February 7, 2023
Like all areas of executive budget analysis, the details are what count and we are continuing to slog our way through the language and appropriations to ensure we understand and can provide all members with accurate information. We ask for your patience as we continue to fine tune our documents.
There is an OMH Budget Briefing for advocates later today, and an OASAS Budget Briefing tomorrow. No doubt we will need to make tweaks to what we have already shared.

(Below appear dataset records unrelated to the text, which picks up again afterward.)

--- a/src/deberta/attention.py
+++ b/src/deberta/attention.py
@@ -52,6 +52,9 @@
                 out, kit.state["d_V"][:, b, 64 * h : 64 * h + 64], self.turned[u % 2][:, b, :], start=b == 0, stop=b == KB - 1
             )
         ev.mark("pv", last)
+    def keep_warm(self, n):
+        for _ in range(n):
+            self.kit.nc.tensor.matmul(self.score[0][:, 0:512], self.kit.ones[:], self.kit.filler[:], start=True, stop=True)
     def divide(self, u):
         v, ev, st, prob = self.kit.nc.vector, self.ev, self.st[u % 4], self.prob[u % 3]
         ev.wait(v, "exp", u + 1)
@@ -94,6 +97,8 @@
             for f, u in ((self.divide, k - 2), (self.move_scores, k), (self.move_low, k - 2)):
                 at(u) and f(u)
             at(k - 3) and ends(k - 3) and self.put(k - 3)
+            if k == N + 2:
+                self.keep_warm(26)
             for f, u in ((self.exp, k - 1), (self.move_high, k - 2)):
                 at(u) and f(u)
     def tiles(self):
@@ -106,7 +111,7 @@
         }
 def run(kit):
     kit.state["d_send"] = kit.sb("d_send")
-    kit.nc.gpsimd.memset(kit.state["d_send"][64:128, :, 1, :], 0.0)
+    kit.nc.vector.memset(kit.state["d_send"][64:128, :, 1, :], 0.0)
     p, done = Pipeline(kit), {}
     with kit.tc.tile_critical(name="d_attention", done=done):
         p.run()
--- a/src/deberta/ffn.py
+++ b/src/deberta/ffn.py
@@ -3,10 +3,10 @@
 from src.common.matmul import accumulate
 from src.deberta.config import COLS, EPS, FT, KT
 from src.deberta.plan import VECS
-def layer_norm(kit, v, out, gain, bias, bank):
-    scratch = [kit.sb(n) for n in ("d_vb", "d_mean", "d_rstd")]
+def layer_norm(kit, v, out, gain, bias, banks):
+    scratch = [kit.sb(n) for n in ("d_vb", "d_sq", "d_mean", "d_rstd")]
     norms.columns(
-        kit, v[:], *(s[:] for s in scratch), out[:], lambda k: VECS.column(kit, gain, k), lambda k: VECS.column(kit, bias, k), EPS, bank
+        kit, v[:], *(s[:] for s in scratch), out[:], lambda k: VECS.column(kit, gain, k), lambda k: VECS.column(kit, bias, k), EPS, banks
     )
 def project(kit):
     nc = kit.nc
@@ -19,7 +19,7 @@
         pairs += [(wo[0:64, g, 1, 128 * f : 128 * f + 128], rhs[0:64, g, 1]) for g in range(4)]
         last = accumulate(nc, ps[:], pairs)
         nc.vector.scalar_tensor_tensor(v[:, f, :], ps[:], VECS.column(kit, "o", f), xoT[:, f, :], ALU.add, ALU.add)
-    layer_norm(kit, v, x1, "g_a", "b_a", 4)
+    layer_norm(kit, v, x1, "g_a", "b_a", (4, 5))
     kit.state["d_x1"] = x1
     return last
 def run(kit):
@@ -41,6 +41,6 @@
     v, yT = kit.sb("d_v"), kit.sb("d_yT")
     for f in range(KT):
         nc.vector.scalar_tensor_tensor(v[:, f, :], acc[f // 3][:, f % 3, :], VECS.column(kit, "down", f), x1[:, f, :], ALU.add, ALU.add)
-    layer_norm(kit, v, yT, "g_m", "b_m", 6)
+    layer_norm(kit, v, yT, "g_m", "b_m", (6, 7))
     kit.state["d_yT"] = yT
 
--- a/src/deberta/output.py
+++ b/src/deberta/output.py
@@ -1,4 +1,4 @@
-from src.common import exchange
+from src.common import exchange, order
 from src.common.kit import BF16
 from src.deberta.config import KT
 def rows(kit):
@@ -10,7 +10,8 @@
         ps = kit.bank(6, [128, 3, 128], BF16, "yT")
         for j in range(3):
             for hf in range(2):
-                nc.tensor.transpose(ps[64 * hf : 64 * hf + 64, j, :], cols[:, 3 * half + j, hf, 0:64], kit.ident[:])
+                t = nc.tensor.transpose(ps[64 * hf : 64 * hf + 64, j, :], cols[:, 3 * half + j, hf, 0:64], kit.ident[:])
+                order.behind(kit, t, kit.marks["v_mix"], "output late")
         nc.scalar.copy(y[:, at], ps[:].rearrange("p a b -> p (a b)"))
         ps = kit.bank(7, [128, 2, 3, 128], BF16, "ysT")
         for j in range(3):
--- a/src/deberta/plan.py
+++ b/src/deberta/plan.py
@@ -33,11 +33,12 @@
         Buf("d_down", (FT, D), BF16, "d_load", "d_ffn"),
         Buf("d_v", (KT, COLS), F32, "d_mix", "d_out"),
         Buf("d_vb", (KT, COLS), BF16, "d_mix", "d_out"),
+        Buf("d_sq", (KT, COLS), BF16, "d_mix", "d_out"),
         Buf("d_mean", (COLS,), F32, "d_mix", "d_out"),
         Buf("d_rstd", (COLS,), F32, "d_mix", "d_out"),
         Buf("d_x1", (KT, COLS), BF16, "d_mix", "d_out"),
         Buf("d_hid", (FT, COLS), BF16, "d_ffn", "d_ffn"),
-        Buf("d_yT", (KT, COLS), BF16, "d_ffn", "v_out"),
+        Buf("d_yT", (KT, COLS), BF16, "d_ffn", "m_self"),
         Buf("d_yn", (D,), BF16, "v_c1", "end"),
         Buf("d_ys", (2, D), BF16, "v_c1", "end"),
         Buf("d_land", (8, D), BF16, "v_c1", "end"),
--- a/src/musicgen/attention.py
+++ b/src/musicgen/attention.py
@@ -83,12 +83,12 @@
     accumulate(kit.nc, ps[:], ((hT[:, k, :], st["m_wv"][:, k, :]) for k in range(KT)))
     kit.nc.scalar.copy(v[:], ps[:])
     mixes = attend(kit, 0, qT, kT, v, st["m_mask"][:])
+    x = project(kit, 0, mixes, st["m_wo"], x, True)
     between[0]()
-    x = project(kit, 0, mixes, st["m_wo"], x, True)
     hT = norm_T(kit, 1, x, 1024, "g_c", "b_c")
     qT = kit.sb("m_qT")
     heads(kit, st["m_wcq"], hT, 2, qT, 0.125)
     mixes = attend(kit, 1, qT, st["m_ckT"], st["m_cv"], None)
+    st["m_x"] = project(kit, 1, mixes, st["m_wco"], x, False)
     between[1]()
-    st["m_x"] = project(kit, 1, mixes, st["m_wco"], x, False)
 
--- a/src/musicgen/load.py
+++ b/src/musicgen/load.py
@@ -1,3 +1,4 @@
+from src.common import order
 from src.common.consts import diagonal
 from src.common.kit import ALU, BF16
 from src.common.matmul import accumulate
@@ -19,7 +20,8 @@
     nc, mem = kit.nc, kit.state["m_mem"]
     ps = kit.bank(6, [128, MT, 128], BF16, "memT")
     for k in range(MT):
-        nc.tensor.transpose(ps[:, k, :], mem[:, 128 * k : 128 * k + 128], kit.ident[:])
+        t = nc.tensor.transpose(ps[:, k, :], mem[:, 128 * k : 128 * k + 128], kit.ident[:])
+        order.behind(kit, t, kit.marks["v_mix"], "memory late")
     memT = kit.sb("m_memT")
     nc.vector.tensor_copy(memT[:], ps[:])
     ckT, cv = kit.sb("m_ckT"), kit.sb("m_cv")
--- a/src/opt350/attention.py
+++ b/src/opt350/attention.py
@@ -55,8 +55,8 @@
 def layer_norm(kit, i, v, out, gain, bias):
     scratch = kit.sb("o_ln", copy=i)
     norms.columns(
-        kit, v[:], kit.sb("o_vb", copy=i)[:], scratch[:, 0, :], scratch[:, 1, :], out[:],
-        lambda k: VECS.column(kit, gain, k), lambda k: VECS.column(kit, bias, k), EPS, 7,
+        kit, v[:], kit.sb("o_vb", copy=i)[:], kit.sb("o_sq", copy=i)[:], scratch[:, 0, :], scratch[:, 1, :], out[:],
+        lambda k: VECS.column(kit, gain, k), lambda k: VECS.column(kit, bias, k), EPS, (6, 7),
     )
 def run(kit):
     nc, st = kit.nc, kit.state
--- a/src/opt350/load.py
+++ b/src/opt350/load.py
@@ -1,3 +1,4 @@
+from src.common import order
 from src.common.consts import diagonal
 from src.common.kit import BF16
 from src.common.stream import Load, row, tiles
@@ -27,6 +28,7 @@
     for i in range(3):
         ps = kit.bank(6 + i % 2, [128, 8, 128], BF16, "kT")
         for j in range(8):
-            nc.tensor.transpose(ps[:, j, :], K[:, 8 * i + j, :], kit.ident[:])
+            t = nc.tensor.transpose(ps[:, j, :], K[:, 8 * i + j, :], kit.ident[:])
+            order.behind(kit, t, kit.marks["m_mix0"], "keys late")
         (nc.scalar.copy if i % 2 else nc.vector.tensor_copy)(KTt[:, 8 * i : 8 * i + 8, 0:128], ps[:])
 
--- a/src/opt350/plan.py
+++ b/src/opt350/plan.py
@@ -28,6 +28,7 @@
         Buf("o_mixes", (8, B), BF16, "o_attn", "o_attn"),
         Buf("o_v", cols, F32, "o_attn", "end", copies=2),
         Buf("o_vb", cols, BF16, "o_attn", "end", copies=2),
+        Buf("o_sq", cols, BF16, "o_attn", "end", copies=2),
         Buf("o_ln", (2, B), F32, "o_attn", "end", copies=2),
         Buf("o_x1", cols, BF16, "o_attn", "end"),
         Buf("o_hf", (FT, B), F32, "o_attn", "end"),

In the meantime, here’s what we have learned so far about the executive budget insurance proposals of import to our members and the individuals they serve:
According to state officials, the insurance proposals embedded in the executive budget (discussed below) are designed to increase access to care, shake up current market forces, and improve existing requirements on commercial insurers to include:
A Network Adequacy provision that would:
- explicate in regulations specific standards insurers must comply with, to ensure timely and appropriate access to care for their insured;
- require health plans that cannot identify an ‘in network’ provider for an insured to pay the available OMH or OASAS licensed provider at the negotiated rate and if there is no negotiated rate, pay the provider at the Medicaid rate. State feels this will disrupt current market forces and help providers gain leverage in the commercial insurance market, and force commercial payers to expand their ‘in network’ provider network.
Telehealth Parity:
Note: At this point, the OMH and OASAS Commissioner’s Emergency Waivers no longer carry through any telehealth flexibilities that were granted during COVID-19 epidemic, pertaining to reimbursement for telehealth services – permanent regs issued by both state agencies have embedded any state derived flexibilities however, in the executive budget, there is language that makes it very clear that commercial payers MUST pay at parity for telehealth services. Provision requires commercial plans to pay the same for telehealth services provided by Article 31, 32 and and Article 36 (crisis stabilization centers that are jointly licensed by OASAS and OMH) regardless of where the practitioner or the client is located for the appointment.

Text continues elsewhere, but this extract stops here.